### Exercise goal
Below are entries to return in full. Keep each one exact.

[Recorded data]
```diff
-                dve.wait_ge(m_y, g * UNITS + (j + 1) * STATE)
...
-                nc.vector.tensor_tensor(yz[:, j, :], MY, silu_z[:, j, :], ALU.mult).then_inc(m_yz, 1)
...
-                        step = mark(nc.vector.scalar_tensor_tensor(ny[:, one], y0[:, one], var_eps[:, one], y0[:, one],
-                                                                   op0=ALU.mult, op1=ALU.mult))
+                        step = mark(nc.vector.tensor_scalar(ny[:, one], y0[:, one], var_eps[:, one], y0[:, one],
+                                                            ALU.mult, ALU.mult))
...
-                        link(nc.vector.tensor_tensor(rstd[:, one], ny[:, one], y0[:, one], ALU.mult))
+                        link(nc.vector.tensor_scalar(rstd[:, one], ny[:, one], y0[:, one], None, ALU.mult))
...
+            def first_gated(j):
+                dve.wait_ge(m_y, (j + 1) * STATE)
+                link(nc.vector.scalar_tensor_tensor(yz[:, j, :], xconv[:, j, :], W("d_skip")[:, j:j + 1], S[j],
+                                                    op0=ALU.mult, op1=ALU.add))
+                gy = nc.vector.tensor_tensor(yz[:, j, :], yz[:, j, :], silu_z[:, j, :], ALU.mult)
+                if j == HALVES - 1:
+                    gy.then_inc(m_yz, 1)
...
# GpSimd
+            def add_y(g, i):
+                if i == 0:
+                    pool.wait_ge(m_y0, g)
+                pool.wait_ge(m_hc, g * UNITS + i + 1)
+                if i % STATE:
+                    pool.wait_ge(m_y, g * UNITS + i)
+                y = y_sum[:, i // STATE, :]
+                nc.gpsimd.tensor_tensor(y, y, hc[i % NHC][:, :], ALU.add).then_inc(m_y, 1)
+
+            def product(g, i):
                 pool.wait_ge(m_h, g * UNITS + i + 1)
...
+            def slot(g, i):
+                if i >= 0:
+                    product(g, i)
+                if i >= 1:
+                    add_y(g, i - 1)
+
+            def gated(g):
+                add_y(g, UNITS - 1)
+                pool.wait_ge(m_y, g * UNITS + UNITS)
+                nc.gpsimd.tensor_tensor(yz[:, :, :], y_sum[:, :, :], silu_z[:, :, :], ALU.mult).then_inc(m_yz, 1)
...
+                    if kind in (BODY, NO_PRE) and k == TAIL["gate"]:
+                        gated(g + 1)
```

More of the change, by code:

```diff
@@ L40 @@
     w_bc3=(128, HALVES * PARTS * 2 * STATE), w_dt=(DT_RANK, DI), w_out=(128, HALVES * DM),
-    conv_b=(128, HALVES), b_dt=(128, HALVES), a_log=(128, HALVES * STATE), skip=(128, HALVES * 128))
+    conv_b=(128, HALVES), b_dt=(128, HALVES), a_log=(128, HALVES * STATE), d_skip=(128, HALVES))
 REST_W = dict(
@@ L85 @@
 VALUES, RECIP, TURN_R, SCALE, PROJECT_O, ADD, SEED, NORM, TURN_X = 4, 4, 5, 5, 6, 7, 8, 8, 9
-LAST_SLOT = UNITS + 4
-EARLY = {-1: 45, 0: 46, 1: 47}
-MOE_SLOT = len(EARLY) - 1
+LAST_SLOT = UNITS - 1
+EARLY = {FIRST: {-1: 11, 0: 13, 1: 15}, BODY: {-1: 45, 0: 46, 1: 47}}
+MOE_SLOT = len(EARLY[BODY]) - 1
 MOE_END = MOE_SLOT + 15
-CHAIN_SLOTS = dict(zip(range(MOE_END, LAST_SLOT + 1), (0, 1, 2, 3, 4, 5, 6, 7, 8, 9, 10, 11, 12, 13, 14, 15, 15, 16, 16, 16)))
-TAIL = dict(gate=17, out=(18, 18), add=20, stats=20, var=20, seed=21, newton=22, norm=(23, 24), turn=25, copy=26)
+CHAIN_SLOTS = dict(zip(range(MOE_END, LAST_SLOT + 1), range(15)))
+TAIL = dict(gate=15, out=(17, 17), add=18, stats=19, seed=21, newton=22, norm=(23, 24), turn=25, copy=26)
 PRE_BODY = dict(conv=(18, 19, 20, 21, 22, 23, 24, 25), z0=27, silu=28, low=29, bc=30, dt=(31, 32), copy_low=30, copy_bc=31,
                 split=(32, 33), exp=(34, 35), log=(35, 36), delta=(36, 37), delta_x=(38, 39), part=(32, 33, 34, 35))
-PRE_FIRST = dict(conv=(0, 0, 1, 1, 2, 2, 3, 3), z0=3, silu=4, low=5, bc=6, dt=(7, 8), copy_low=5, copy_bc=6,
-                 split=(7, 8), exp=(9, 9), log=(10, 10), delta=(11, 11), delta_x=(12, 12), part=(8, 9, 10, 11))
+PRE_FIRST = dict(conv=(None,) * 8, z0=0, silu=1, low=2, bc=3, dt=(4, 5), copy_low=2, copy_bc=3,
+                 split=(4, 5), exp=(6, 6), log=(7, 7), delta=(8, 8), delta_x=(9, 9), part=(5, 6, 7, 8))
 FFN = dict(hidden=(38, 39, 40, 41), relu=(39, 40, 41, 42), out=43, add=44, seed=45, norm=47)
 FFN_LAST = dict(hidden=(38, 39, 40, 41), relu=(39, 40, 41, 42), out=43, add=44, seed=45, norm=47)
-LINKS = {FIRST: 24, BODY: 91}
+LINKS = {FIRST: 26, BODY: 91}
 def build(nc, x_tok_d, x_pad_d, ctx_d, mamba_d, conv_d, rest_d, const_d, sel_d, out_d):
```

### Finished exercise
```diff
-                dve.wait_ge(m_y, g * UNITS + (j + 1) * STATE)
...
-                nc.vector.tensor_tensor(yz[:, j, :], MY, silu_z[:, j, :], ALU.mult).then_inc(m_yz, 1)
...
-                        step = mark(nc.vector.scalar_tensor_tensor(ny[:, one], y0[:, one], var_eps[:, one], y0[:, one],
-                                                                   op0=ALU.mult, op1=ALU.mult))
+                        step = mark(nc.vector.tensor_scalar(ny[:, one], y0[:, one], var_eps[:, one], y0[:, one],
+                                                            ALU.mult, ALU.mult))
...
-                        link(nc.vector.tensor_tensor(rstd[:, one], ny[:, one], y0[:, one], ALU.mult))
+                        link(nc.vector.tensor_scalar(rstd[:, one], ny[:, one], y0[:, one], None, ALU.mult))
...
+            def first_gated(j):
+                dve.wait_ge(m_y, (j + 1) * STATE)
+                link(nc.vector.scalar_tensor_tensor(yz[:, j, :], xconv[:, j, :], W("d_skip")[:, j:j + 1], S[j],
+                                                    op0=ALU.mult, op1=ALU.add))
+                gy = nc.vector.tensor_tensor(yz[:, j, :], yz[:, j, :], silu_z[:, j, :], ALU.mult)
+                if j == HALVES - 1:
+                    gy.then_inc(m_yz, 1)
...
# GpSimd
+            def add_y(g, i):
+                if i == 0:
+                    pool.wait_ge(m_y0, g)
+                pool.wait_ge(m_hc, g * UNITS + i + 1)
+                if i % STATE:
+                    pool.wait_ge(m_y, g * UNITS + i)
+                y = y_sum[:, i // STATE, :]
+                nc.gpsimd.tensor_tensor(y, y, hc[i % NHC][:, :], ALU.add).then_inc(m_y, 1)
+
+            def product(g, i):
                 pool.wait_ge(m_h, g * UNITS + i + 1)
...
+            def slot(g, i):
+                if i >= 0:
+                    product(g, i)
+                if i >= 1:
+                    add_y(g, i - 1)
+
+            def gated(g):
+                add_y(g, UNITS - 1)
+                pool.wait_ge(m_y, g * UNITS + UNITS)
+                nc.gpsimd.tensor_tensor(yz[:, :, :], y_sum[:, :, :], silu_z[:, :, :], ALU.mult).then_inc(m_yz, 1)
...
+                    if kind in (BODY, NO_PRE) and k == TAIL["gate"]:
+                        gated(g + 1)
```

More of the change, by code:

```diff
@@ L40 @@
     w_bc3=(128, HALVES * PARTS * 2 * STATE), w_dt=(DT_RANK, DI), w_out=(128, HALVES * DM),
-    conv_b=(128, HALVES), b_dt=(128, HALVES), a_log=(128, HALVES * STATE), skip=(128, HALVES * 128))
+    conv_b=(128, HALVES), b_dt=(128, HALVES), a_log=(128, HALVES * STATE), d_skip=(128, HALVES))
 REST_W = dict(
@@ L85 @@
 VALUES, RECIP, TURN_R, SCALE, PROJECT_O, ADD, SEED, NORM, TURN_X = 4, 4, 5, 5, 6, 7, 8, 8, 9
-LAST_SLOT = UNITS + 4
-EARLY = {-1: 45, 0: 46, 1: 47}
-MOE_SLOT = len(EARLY) - 1
+LAST_SLOT = UNITS - 1
+EARLY = {FIRST: {-1: 11, 0: 13, 1: 15}, BODY: {-1: 45, 0: 46, 1: 47}}
+MOE_SLOT = len(EARLY[BODY]) - 1
 MOE_END = MOE_SLOT + 15
-CHAIN_SLOTS = dict(zip(range(MOE_END, LAST_SLOT + 1), (0, 1, 2, 3, 4, 5, 6, 7, 8, 9, 10, 11, 12, 13, 14, 15, 15, 16, 16, 16)))
-TAIL = dict(gate=17, out=(18, 18), add=20, stats=20, var=20, seed=21, newton=22, norm=(23, 24), turn=25, copy=26)
+CHAIN_SLOTS = dict(zip(range(MOE_END, LAST_SLOT + 1), range(15)))
+TAIL = dict(gate=15, out=(17, 17), add=18, stats=19, seed=21, newton=22, norm=(23, 24), turn=25, copy=26)
 PRE_BODY = dict(conv=(18, 19, 20, 21, 22, 23, 24, 25), z0=27, silu=28, low=29, bc=30, dt=(31, 32), copy_low=30, copy_bc=31,
                 split=(32, 33), exp=(34, 35), log=(35, 36), delta=(36, 37), delta_x=(38, 39), part=(32, 33, 34, 35))
-PRE_FIRST = dict(conv=(0, 0, 1, 1, 2, 2, 3, 3), z0=3, silu=4, low=5, bc=6, dt=(7, 8), copy_low=5, copy_bc=6,
-                 split=(7, 8), exp=(9, 9), log=(10, 10), delta=(11, 11), delta_x=(12, 12), part=(8, 9, 10, 11))
+PRE_FIRST = dict(conv=(None,) * 8, z0=0, silu=1, low=2, bc=3, dt=(4, 5), copy_low=2, copy_bc=3,
+                 split=(4, 5), exp=(6, 6), log=(7, 7), delta=(8, 8), delta_x=(9, 9), part=(5, 6, 7, 8))
 FFN = dict(hidden=(38, 39, 40, 41), relu=(39, 40, 41, 42), out=43, add=44, seed=45, norm=47)
 FFN_LAST = dict(hidden=(38, 39, 40, 41), relu=(39, 40, 41, 42), out=43, add=44, seed=45, norm=47)
-LINKS = {FIRST: 24, BODY: 91}
+LINKS = {FIRST: 26, BODY: 91}
 def build(nc, x_tok_d, x_pad_d, ctx_d, mamba_d, conv_d, rest_d, const_d, sel_d, out_d):
```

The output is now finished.